El secreter fue guardián fiel de esta y otras
historias y al fallecer su propietario, a finales de los 70,
probablemente pasó a formar parte de un lote que acabó en manos de una de sus
hijas, para posteriormente ser reparado, restaurado y decorado bajo
un sello muy personal que resulta reconocible entre otros muebles con los que
compartió tiempo y hogar. Sus cajones y la bandeja, que se deslizan con una
suavidad asombrosa, prestaron sus últimos servicios dando cobijo a prendas de
ropa infantil, alhajitas y bisutería sencilla y cartas de amor juvenil.

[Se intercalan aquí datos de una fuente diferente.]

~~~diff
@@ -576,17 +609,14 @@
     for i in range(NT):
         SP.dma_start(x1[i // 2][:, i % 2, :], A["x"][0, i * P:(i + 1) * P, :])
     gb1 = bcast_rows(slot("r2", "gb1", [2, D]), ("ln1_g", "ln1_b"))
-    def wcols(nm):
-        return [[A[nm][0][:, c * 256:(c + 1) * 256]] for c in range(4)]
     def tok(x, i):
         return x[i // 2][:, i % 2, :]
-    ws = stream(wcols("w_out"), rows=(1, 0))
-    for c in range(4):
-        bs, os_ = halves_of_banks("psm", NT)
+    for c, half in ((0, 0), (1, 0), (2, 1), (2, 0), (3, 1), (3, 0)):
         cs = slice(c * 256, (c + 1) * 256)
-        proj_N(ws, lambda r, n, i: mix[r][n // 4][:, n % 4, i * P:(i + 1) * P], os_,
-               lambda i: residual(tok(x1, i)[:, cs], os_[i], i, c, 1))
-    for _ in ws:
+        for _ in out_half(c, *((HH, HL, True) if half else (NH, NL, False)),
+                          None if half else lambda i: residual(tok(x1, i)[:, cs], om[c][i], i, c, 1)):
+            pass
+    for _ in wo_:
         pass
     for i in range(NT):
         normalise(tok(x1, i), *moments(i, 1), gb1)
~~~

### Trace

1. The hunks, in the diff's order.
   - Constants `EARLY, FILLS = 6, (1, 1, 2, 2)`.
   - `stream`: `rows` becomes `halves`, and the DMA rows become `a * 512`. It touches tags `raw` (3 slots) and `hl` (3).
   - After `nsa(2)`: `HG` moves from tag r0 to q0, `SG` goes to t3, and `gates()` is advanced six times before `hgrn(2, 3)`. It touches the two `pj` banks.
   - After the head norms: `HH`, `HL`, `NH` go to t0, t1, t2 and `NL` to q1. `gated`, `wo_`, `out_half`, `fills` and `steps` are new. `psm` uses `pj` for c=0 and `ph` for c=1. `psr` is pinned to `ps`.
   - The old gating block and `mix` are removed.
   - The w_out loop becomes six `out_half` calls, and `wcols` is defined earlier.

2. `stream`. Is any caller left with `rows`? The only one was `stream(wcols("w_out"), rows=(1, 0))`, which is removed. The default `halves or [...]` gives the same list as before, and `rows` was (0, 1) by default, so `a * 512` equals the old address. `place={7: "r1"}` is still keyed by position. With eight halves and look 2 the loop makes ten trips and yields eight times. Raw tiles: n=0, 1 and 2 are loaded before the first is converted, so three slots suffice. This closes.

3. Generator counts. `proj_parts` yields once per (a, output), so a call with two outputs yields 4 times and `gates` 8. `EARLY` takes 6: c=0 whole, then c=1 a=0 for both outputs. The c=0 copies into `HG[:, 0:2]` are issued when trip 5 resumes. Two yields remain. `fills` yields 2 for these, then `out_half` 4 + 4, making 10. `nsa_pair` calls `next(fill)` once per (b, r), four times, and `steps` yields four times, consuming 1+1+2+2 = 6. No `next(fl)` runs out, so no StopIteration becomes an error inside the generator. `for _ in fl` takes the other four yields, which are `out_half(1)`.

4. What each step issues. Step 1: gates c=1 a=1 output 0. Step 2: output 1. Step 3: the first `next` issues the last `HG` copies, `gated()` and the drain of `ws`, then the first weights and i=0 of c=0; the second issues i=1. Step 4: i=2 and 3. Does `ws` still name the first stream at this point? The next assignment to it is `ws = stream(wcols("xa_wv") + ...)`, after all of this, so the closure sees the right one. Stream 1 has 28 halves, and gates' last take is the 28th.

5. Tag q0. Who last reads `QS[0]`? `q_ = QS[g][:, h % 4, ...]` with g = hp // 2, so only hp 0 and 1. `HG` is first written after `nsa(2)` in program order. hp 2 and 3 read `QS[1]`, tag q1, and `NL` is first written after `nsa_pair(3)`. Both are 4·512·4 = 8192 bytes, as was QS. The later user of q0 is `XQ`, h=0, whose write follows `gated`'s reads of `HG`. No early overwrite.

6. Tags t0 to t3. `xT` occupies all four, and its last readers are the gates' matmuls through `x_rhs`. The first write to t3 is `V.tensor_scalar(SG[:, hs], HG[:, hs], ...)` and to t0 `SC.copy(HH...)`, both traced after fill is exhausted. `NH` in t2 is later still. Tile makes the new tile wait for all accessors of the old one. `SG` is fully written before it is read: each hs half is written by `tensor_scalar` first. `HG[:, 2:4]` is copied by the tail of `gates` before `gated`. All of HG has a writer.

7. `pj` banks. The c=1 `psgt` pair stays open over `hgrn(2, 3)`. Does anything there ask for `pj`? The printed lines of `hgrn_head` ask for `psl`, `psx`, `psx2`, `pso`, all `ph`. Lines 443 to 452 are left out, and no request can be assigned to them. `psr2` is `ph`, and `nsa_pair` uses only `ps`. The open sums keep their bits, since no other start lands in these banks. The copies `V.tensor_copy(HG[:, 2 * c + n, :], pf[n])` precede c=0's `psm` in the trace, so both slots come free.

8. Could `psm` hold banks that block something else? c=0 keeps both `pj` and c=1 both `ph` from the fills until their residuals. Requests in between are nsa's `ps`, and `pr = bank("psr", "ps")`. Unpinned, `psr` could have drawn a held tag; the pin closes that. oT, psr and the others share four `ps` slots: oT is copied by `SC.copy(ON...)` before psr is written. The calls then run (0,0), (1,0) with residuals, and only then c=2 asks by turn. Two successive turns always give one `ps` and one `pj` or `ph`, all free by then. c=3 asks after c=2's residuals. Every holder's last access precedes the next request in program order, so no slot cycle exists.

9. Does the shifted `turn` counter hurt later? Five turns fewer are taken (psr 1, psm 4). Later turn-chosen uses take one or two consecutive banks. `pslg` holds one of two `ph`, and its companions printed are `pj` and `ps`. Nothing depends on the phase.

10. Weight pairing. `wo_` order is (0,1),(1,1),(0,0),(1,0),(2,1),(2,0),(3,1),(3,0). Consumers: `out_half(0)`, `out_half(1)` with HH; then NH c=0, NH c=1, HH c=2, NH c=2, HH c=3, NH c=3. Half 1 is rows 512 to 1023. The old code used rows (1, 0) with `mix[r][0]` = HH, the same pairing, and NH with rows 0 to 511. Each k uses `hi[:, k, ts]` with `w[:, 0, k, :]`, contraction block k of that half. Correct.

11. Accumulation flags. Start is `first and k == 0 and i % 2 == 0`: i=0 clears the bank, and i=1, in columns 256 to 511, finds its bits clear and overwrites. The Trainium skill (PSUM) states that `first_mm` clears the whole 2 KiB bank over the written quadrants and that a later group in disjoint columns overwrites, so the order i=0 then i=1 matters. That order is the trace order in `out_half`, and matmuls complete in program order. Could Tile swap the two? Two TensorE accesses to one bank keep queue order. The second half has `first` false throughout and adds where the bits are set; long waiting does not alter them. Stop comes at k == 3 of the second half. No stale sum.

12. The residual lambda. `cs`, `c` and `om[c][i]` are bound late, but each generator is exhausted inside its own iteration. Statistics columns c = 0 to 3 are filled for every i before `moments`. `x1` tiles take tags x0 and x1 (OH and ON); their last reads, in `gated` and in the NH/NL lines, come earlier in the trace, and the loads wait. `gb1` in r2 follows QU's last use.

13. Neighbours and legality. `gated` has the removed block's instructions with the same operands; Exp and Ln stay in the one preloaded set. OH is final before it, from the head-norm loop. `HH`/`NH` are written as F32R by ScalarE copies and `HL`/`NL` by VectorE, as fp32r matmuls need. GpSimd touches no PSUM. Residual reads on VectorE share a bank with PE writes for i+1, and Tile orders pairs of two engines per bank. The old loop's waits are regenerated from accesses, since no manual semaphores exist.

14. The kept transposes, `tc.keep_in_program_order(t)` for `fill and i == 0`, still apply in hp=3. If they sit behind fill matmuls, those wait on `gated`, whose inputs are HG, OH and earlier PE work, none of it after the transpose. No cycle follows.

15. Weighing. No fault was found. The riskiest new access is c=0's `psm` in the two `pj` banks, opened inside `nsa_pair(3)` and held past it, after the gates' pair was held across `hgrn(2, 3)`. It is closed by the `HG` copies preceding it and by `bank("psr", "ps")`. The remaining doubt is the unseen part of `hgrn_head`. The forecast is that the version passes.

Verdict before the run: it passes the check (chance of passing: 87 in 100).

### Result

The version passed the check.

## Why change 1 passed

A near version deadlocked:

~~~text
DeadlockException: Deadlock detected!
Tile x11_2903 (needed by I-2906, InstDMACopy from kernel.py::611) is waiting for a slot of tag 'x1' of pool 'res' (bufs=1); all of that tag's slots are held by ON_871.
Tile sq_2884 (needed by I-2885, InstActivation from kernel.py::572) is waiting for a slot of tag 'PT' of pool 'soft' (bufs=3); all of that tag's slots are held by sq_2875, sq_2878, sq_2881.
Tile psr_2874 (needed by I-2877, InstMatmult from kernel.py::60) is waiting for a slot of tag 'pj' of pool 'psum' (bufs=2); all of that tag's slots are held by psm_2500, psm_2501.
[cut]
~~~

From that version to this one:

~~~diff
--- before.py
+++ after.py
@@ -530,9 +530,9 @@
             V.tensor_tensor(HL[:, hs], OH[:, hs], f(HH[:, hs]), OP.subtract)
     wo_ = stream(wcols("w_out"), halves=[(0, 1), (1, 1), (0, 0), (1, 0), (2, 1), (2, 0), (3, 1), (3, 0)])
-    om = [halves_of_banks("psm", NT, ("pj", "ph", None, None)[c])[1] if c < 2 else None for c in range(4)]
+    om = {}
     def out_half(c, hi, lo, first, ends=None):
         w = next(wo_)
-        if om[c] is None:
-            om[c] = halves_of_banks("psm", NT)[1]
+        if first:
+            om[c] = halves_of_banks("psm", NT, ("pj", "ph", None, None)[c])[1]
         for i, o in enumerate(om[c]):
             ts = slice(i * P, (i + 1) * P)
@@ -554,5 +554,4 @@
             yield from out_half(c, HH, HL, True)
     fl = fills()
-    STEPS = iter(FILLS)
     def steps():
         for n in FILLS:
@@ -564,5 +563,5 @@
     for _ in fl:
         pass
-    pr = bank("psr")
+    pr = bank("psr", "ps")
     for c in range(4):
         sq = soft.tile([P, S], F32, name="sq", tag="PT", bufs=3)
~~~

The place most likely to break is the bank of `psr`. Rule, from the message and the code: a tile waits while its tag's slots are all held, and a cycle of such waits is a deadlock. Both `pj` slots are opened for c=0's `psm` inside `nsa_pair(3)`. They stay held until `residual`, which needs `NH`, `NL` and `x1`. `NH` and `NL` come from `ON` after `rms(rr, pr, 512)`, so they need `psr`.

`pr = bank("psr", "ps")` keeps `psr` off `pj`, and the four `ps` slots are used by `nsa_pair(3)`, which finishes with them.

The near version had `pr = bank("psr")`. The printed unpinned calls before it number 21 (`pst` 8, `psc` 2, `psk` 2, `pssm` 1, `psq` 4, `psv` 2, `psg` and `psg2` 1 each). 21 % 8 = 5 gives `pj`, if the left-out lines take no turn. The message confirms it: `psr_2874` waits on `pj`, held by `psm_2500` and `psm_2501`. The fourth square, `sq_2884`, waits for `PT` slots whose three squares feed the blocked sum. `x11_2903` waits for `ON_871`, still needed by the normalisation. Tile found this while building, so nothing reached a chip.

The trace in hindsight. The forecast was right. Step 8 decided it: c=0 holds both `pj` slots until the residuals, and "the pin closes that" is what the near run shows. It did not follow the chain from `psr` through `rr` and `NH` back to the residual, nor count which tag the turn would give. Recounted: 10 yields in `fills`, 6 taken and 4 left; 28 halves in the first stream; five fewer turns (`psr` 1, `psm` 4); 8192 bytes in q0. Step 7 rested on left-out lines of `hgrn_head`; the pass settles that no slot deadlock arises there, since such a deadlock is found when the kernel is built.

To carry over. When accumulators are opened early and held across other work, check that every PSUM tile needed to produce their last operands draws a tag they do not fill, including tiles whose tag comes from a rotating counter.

De los primeros secretos no queda ni una foto, ni un documento.
Solo la memoria de quien vivió aquella tragedia y que nunca alardeó de haberla
padecido para impedir, seguramente, que anidara odio alguno en sus hijos. Poco
contó ella jamás pero recuerda, eso sí, el silbido de los proyectiles, el
rugido de los aviones descargando sus bombas sobre los campos y el chasquido de
los casquillos contra las piedras del camino entre Tivenys y Cherta, Tarragona,
1938.
Era el secreter de mi abuelo Juan y la memoria, hermética y prudente, la de mi
madre, Teresa. Gracias por habernos apartado del odio, silenciando tanto dolor.